Un exemple : en 1185, Baudouin IV de Jérusalem, le roi lépreux (oui, « comme dans Kingdom of Heaven »...) nomme comme héritier Guy de Lusignan et lui fait jurer « de ne pas transférer ou aliéner les villes et châteaux que le roi possède »
En 1264, à l'autre bout de la chrétienté médiévale, le prince de Novgorod s'engage de même devant ses sujets à « ne pas aliéner de territoire » sans le consentement de l'assemblée des Novgorodiens
Cette interdiction semble se traduire dans la pratique. Quand l’empereur byzantin Jean Comnène ordonne au prince d’Antioche de lui donner la ville, ce dernier répond qu’il n’en a pas le droit : il dirige certes la ville, mais elle appartient à l'ensemble des citoyens, pas à lui !

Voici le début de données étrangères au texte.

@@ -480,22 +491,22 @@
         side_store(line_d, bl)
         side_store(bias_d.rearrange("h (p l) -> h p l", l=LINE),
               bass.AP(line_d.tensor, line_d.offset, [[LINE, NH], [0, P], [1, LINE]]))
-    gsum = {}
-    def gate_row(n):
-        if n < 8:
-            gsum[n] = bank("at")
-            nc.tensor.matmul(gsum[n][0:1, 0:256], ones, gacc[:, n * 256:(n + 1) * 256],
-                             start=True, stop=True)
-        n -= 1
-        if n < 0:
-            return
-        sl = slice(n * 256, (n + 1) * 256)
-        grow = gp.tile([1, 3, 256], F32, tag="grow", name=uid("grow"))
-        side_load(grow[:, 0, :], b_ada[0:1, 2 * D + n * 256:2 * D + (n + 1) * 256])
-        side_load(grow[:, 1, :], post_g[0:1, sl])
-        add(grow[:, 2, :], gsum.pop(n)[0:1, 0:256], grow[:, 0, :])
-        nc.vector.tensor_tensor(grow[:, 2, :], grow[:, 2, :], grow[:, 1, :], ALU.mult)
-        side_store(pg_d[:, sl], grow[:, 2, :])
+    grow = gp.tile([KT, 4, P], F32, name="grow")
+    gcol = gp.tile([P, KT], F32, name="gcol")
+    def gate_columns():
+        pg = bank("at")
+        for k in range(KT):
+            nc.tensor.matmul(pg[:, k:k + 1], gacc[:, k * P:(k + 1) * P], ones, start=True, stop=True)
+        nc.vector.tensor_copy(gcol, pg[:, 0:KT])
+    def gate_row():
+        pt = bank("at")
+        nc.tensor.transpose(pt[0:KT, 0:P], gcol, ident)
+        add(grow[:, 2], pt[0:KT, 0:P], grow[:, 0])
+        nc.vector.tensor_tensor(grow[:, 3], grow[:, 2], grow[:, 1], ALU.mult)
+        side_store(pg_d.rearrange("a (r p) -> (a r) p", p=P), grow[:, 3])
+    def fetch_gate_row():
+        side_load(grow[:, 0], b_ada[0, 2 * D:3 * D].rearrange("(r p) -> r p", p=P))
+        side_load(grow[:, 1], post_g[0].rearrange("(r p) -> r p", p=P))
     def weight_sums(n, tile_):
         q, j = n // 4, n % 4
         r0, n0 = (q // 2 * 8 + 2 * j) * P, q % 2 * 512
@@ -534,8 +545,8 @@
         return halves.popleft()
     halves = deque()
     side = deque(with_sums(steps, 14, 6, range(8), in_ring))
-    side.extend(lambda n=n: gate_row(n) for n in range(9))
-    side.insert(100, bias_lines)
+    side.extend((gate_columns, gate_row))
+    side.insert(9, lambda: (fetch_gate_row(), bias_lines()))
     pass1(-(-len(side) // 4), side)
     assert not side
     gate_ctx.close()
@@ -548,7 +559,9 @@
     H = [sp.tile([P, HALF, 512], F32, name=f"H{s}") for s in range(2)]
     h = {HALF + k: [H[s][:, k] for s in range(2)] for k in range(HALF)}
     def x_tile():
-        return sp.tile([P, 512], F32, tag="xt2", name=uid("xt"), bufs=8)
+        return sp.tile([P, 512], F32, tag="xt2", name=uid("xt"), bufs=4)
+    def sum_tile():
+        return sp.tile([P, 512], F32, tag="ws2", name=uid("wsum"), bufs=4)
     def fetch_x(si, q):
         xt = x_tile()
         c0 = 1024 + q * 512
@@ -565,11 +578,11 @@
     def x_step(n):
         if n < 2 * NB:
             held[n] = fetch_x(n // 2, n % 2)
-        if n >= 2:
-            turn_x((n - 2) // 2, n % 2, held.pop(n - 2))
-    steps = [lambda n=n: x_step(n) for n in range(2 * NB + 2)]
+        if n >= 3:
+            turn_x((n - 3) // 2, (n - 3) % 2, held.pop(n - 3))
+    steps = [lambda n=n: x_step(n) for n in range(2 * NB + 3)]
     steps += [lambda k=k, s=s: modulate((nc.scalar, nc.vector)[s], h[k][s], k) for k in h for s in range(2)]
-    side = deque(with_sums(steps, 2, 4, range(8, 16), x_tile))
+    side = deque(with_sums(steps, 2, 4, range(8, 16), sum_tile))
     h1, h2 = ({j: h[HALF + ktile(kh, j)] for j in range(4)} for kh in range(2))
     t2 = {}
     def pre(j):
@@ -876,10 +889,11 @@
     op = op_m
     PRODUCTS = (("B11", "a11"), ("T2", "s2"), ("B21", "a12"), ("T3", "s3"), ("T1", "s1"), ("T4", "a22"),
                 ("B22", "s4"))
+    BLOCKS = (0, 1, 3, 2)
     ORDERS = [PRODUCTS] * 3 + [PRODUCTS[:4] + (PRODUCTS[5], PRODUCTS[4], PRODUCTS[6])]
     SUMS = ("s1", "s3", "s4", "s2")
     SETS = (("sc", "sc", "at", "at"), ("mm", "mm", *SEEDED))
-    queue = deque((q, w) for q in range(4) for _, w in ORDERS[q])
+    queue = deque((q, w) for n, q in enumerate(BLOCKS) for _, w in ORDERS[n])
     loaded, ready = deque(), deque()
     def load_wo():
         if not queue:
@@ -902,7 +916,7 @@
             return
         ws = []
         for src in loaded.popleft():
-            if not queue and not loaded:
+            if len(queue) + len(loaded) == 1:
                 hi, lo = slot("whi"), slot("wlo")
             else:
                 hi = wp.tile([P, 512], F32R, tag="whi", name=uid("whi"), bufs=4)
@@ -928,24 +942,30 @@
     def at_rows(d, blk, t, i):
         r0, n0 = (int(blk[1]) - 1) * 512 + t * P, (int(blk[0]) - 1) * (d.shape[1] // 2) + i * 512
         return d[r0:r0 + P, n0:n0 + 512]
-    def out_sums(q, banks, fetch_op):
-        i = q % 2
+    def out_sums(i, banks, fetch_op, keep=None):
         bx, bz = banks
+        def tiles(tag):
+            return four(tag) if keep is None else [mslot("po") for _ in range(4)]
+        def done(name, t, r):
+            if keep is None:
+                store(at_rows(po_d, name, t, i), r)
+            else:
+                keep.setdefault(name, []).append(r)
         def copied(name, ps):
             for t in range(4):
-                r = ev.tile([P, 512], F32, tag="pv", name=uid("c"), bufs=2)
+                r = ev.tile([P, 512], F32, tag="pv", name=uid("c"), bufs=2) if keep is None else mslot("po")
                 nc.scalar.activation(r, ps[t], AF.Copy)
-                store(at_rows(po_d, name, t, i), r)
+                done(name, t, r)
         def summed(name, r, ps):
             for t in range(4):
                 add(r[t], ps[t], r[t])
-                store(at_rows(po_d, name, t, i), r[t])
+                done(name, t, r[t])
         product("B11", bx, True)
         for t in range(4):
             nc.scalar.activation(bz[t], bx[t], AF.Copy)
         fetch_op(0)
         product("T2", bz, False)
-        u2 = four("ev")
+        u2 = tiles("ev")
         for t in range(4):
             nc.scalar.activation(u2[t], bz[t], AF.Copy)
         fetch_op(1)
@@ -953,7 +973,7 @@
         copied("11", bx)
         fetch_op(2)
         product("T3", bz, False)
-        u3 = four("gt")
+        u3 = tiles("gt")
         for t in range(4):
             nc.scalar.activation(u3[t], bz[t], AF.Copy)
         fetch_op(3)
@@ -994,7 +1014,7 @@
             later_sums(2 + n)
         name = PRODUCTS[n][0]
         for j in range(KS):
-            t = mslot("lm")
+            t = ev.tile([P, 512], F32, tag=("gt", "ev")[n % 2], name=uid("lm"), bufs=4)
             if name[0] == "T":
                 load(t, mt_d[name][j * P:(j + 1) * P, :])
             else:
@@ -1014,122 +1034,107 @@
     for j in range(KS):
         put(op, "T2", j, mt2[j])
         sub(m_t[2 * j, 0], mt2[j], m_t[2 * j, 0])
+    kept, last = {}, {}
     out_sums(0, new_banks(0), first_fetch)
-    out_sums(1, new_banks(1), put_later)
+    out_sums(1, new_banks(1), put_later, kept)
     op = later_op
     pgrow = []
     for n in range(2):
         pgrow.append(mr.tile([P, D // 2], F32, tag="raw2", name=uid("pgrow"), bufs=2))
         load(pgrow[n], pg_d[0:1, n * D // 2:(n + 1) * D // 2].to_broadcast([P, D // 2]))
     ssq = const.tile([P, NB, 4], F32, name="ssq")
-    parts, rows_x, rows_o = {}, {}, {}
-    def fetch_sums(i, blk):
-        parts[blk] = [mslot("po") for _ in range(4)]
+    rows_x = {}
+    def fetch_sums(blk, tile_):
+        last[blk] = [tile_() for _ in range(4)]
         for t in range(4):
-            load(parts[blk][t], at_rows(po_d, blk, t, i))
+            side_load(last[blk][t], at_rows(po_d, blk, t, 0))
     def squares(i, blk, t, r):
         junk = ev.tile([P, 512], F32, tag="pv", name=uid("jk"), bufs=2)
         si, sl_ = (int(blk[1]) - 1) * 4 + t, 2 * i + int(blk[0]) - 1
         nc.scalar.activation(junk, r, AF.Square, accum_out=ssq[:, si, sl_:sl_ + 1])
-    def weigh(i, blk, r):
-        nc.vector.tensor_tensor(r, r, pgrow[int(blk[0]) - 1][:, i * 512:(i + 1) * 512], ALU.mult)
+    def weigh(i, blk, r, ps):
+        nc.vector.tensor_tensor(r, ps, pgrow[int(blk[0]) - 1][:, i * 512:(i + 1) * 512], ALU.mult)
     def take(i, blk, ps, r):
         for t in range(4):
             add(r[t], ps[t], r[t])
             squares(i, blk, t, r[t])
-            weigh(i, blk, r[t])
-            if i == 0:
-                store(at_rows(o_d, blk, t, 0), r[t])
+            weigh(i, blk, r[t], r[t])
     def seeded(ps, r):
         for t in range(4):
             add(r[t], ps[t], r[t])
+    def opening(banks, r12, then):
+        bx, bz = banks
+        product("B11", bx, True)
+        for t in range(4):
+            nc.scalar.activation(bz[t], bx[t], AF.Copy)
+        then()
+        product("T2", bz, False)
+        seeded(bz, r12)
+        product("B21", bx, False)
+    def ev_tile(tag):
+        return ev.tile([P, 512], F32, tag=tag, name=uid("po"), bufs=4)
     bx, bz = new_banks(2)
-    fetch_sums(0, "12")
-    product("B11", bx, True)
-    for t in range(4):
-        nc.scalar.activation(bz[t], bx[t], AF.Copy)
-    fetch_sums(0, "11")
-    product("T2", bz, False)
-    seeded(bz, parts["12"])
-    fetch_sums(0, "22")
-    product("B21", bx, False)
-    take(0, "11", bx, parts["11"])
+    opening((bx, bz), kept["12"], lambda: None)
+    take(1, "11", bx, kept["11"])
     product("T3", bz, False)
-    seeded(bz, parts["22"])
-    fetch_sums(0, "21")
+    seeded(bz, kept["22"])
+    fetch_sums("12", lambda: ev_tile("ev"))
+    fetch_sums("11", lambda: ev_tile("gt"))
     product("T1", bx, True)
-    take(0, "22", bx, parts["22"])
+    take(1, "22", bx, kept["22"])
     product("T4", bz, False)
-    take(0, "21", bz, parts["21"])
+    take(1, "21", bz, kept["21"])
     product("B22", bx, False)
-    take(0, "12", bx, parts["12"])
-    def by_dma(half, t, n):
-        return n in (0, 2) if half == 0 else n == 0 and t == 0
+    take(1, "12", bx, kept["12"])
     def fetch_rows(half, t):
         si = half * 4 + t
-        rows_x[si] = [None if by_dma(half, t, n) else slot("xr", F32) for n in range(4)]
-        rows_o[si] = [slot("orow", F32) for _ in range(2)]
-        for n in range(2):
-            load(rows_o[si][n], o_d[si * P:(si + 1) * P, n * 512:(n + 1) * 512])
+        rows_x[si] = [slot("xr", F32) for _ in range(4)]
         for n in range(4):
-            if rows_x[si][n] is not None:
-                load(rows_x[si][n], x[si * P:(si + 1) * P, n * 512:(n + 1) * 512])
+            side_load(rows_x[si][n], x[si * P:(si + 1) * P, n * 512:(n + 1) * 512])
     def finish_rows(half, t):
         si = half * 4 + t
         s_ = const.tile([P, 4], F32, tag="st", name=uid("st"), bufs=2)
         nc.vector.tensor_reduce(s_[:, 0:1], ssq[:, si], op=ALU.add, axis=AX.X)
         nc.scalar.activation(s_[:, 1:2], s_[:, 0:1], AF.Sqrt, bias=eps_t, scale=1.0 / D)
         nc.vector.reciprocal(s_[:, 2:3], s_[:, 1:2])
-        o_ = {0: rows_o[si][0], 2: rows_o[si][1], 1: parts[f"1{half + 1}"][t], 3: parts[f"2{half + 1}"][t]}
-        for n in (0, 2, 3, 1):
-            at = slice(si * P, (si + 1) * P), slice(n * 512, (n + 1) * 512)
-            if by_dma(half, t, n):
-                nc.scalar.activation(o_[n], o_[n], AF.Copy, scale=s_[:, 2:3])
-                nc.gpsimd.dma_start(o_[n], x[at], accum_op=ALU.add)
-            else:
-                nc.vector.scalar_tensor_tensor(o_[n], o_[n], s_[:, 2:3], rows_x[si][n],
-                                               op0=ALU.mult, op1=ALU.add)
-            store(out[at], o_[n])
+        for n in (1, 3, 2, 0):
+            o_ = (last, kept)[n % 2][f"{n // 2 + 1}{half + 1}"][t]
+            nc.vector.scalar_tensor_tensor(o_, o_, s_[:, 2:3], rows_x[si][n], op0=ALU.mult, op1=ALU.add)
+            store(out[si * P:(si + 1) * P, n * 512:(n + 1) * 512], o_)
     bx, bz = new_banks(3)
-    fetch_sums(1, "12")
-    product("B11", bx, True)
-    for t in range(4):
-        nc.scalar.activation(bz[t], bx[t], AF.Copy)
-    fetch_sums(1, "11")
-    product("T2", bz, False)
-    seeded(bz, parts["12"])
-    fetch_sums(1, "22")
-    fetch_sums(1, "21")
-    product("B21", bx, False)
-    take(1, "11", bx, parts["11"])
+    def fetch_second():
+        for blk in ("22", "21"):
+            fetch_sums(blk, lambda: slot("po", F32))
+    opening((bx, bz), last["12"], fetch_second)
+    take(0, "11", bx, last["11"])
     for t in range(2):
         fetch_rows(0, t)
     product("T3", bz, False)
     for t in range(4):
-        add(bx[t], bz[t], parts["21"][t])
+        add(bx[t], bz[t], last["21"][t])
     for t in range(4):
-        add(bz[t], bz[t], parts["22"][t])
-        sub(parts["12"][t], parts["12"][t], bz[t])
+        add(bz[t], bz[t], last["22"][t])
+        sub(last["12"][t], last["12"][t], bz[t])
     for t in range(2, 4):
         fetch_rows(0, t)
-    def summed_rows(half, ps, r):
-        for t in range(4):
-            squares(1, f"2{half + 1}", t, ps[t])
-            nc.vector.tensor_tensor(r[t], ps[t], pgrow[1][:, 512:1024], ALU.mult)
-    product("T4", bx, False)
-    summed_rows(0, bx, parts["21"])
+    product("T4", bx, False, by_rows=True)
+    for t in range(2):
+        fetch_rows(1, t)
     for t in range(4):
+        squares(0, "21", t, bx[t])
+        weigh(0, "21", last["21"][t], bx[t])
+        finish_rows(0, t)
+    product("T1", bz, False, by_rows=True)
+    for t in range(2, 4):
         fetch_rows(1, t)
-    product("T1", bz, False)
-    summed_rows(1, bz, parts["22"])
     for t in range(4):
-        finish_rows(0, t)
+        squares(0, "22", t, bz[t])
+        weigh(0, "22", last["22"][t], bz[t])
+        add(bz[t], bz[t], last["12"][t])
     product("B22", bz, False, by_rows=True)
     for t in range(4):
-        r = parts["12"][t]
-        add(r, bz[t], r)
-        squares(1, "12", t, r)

Et cette interdiction est bien affirmée dans les textes de lois : le premier chapitre du Livre au Roi (début XIIIe siècle, royaume de Jérusalem) explique avec insistance que le roi ne peut pas donner ou vendre les forteresses du royaume
L'interdiction concerne en particulier les ordres religieux-militaires (Templiers, Hospitaliers) et les communes marchandes italiennes. Ces entités n'ont donc pas le droit de recevoir des parties du royaume. Bref, osons l'anachronisme : on interdit les #privatisations !
Ajd, le gouvernement dit qu'il est nécessaire de vendre les barrages (ou la Française des Jeux, ou les aéroports de Paris...) pour trouver de l'argent. Argument apparemment imparable... mais les médiévaux y avaient déjà pensé !
Très précis, le Livre au Roi explique en effet que cette interdiction reste valable « peu importe le besoin que le roi pourrait en avoir ». Le roi ne peut donc pas arguer de son besoin d’argent : les biens du royaume sont intouchables, point.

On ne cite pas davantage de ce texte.